Dysembryoplastic neuroepithelial tumor (DNET) associated with dysgenesis of the corpus callosum

Case contributed by Ibraheem Mohammad AL-Boany
Diagnosis probable

Presentation

A young patient presented with long-standing epilepsy.

Patient Data

Age: 20 years
Gender: Male

The axial contrast-enhanced CT study shows a relatively well-demarcated cortically-based hypoattenuated lesion involving the lower posterior right frontal lobe, including the right inferior subcentral gyrus, without significant enhancement, mass effect, or calcification. The study also shows features suggestive of corpus callosum agenesis.

The MRI study shows a well-demarcated cortically-based lesion that appears with a hyperintense signal on T2WI, with a bubbly appearance, and hypointense in T1WI without significant enhancement or mass effect. A thin, hyperintense rim is seen in the FLAIR study. Subtle scalloping of the overlying cranial bone is seen, denoting chronicity. Features of partial agenesis of the corpus callosum (CC) are also noted, manifested by the absence of the body and splenium of the CC, with relative preservation of the genu and rostrum. The lateral ventricles show a typical "racing car" appearance on the axial plane.

Case Discussion

The differential diagnosis in this particular case is between DNET and a low-grade glioma. The imaging characteristics and presentation of the patient align more favourably with the former.

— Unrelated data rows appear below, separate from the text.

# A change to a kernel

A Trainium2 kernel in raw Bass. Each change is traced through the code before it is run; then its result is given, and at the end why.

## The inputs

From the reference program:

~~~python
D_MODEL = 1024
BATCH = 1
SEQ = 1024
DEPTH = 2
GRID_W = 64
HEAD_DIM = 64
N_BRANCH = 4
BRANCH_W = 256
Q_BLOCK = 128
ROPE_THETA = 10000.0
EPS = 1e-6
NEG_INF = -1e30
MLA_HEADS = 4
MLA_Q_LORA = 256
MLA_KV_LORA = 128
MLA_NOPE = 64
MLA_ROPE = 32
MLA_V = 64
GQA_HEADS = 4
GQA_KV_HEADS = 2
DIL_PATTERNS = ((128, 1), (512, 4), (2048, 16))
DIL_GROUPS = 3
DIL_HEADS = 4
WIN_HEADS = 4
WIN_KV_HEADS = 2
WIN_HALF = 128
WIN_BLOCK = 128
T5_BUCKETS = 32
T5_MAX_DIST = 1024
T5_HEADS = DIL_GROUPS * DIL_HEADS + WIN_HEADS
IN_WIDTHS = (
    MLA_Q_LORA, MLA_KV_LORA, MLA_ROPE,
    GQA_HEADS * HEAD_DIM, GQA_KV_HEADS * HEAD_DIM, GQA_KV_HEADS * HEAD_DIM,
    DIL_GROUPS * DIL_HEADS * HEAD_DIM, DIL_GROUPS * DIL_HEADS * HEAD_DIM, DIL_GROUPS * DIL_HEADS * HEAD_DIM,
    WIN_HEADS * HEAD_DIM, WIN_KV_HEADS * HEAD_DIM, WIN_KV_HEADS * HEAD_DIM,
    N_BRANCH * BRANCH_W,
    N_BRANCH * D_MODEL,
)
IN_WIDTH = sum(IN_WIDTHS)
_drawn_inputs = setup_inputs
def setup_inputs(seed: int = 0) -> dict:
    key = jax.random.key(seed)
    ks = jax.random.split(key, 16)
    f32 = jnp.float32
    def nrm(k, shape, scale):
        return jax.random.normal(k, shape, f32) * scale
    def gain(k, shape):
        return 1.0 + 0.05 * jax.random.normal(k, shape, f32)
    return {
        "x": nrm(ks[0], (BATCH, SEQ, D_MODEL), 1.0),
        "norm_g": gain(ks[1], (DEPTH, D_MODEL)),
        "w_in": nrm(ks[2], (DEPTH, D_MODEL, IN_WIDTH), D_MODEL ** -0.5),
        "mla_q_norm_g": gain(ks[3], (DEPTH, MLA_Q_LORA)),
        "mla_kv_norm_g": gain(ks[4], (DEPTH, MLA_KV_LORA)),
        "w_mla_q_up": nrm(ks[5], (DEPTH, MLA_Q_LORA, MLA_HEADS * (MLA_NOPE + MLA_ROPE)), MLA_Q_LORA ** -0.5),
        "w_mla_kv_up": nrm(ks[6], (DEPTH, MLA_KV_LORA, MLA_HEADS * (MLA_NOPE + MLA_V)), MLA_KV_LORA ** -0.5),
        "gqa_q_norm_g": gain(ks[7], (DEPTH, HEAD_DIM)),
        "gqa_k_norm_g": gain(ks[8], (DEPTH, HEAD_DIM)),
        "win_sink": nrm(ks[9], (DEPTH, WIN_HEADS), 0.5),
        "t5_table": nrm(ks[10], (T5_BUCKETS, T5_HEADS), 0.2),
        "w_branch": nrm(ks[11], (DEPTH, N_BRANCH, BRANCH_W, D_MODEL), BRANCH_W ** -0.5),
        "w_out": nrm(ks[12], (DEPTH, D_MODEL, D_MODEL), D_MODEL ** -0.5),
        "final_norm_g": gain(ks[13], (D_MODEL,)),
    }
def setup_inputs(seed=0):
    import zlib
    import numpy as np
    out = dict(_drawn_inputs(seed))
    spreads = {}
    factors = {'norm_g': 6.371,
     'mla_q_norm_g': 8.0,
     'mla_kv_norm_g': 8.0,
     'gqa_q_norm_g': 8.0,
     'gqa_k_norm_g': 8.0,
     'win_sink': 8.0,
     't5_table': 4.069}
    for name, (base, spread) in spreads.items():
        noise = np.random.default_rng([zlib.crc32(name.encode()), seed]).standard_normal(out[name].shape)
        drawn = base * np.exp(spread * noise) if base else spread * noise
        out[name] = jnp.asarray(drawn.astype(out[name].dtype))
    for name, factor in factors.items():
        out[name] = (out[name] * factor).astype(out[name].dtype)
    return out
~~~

Dysembryoplastic neuroepithelial tumor (DNET) is a unique type of low-grade glioneuronal tumor, usually presenting with childhood or adolescent epilepsy refractory to medical treatment. DNETs are slow-growing tumors arising from the cerebral cortex, usually involving an entire gyrus or a wedge-shaped part of a cerebral lobe. Pathologically, typical DNETs comprise the tumor core surrounded by the rim of dysplastic cortex; this rim of dysplastic cortex is regarded as highly epileptogenic. Complete resection of the tumor is crucial for seizure control. DNET appears on CT as a low-attenuating cortically-based mass with extension into the subcortical area. MRI is the imaging modality of choice for diagnosing DNET. It usually demonstrates a bubbly appearance with low signal intensity on T1W images and high signal on T2W images and FLAIR, without noticeable enhancement. Poor enhancement is a common feature that distinguishes DNET from gangliogliomas, which usually show intense enhancement.

Dysgenesis of the corpus callosum represents an in-utero developmental anomaly characterized by incomplete corpus callosum development. It is associated with many other CNS anomalies, including Chiari II malformation, Dandy-Walker spectrum, and grey matter heterotopia. However, no clearly proven association between this anomaly and DNET exists.